A finales del siglo XX, la división entre los dos sueños había desaparecido por completo: la Revolución Industrial no solo había cambiado nuestra tecnología, sino también nuestra biología.
Un efecto secundario importante de gran parte del cambio de la humanidad en los hábitos de sueño ha sido un cambio de actitud.
Por un lado, rápidamente comenzamos a avergonzar a quienes se quedan dormidos y desarrollamos una preocupación por el vínculo entre levantarse temprano y ser productivo.
También está la cuestión de quienes sufren insomnio nocturno. El historiador explica que nuestros patrones de sueño ahora están tan alterados que cualquier vigilia en medio de la noche puede llevarnos al pánico.
«No pretendo tomar eso a la ligera; de hecho, yo mismo sufro de trastornos del sueño y tomo medicamentos para eso, pero cuando la gente se entera de que esto pudo haber sido completamente normal durante milenios, disminuye un poco su ansiedad», explica.

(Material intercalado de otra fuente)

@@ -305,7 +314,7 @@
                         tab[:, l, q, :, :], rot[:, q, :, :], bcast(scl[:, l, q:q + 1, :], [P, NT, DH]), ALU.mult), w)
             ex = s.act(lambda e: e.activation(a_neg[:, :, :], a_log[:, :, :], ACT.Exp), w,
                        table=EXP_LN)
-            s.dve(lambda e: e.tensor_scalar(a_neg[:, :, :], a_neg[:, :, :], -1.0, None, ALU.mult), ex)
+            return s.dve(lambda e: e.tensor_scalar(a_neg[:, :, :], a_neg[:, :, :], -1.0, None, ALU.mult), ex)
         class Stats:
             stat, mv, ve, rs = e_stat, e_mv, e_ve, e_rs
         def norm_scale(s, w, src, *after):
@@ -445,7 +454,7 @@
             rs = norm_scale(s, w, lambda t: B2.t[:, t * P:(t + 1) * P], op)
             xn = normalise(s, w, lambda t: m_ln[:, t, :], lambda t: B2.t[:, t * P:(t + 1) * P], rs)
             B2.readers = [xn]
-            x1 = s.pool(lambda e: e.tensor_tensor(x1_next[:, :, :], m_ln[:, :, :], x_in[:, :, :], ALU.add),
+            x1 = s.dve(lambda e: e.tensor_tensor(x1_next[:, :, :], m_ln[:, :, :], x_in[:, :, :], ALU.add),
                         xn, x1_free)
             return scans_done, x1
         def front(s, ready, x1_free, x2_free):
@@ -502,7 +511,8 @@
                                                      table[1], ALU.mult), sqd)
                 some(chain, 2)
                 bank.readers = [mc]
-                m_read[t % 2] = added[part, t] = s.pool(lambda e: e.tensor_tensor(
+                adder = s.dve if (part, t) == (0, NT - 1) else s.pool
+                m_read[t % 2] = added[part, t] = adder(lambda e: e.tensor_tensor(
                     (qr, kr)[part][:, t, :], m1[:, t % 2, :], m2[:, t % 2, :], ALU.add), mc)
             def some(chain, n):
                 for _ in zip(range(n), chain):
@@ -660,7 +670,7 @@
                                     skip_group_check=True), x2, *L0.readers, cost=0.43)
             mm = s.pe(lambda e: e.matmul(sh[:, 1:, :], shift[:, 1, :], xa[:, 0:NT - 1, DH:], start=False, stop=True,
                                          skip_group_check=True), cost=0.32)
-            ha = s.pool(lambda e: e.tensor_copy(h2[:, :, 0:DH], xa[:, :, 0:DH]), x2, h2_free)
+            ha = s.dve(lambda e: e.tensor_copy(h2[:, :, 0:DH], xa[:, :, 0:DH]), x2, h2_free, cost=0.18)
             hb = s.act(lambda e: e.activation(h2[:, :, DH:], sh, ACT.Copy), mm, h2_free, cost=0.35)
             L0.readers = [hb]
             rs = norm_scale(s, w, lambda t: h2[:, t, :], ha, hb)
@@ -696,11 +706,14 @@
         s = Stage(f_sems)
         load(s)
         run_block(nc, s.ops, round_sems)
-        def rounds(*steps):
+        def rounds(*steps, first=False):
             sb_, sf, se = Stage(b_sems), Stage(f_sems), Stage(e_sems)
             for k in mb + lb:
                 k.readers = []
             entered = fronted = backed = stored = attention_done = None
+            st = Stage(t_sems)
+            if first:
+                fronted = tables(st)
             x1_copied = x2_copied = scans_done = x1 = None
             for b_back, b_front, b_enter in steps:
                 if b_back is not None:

Sin embargo, Ekirch enfatiza que el abandono del sistema de dos horas de sueño no significa que la calidad de nuestro sueño sea peor hoy en día.
Ekirch argumenta que, a pesar de los titulares prevalecientes sobre los problemas de sueño, de alguna manera, el siglo XXI es una edad dorada para dormir, una época en la que la mayoría de nosotros ya no tenemos que preocuparnos por ser asesinados en nuestras camas, congelarnos hasta morir o quitarnos los piojos.
Podemos dormir sin dolor, sin la amenaza del fuego o sin tener extraños acurrucados a nuestro lado.
En resumen, los períodos individuales de sueño pueden no ser «naturales», pero, tampoco lo son los elegantes colchones ergonómicos ni la higiene moderna. «No hay vuelta atrás porque las condiciones han cambiado», dice Ekirch.
Puede que ahora nos perdamos conversaciones confidenciales, sueños psicodélicos y revelaciones filosóficas a medianoche, pero al menos no nos despertamos cubiertos de mordeduras de chinches.